#### WHAT TO DO
Filter the listing below for "link" and report every line that has it.

#### RECORDS FOR THIS TASK
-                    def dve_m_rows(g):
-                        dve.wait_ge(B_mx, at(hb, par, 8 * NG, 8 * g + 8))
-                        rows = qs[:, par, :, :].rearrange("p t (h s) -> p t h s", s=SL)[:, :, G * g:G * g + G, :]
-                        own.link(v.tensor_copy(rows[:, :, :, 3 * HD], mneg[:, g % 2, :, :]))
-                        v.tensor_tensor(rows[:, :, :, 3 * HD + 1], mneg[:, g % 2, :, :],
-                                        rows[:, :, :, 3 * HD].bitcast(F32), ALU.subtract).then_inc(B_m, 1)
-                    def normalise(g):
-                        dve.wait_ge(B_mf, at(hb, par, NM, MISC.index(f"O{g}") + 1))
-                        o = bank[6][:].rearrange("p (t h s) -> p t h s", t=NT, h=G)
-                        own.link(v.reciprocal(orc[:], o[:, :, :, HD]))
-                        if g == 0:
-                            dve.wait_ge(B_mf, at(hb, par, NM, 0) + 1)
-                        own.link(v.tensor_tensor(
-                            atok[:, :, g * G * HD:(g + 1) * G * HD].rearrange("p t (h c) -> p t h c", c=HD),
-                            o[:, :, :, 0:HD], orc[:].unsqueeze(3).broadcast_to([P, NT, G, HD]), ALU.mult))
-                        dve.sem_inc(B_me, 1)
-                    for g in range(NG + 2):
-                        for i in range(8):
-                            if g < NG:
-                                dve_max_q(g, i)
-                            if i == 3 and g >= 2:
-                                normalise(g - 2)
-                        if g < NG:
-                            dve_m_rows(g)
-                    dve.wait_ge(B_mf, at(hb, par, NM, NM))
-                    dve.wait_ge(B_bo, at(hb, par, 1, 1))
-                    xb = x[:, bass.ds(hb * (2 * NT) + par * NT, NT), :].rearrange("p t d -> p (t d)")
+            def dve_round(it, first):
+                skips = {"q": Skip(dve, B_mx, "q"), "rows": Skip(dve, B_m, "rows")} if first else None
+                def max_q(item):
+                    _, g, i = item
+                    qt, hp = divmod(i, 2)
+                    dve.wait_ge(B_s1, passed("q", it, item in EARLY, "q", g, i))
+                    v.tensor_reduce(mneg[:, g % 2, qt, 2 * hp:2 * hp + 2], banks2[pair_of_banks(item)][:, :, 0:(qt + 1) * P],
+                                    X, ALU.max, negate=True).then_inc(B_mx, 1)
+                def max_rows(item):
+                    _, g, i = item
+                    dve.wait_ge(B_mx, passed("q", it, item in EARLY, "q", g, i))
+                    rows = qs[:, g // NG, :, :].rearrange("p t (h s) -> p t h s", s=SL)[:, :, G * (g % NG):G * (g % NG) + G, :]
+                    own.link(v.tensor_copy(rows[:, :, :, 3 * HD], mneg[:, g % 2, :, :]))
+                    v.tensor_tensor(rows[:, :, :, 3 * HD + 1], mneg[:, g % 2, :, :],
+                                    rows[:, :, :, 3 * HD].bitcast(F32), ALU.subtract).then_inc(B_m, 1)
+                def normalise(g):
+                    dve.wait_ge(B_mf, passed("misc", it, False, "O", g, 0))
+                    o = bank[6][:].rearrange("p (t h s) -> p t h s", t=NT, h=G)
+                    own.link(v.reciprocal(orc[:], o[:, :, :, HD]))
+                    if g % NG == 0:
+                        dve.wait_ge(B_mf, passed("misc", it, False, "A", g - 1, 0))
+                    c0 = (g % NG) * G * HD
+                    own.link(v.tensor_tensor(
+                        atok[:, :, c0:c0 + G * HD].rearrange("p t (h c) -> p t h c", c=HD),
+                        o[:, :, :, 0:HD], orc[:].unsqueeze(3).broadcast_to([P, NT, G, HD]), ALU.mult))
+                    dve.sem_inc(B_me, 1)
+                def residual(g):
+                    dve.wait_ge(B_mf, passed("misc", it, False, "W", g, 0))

#### TASK SOLUTION
-                        own.link(v.tensor_copy(rows[:, :, :, 3 * HD], mneg[:, g % 2, :, :]))
-                        own.link(v.reciprocal(orc[:], o[:, :, :, HD]))
-                        own.link(v.tensor_tensor(
+                    own.link(v.tensor_copy(rows[:, :, :, 3 * HD], mneg[:, g % 2, :, :]))
+                    own.link(v.reciprocal(orc[:], o[:, :, :, HD]))
+                    own.link(v.tensor_tensor(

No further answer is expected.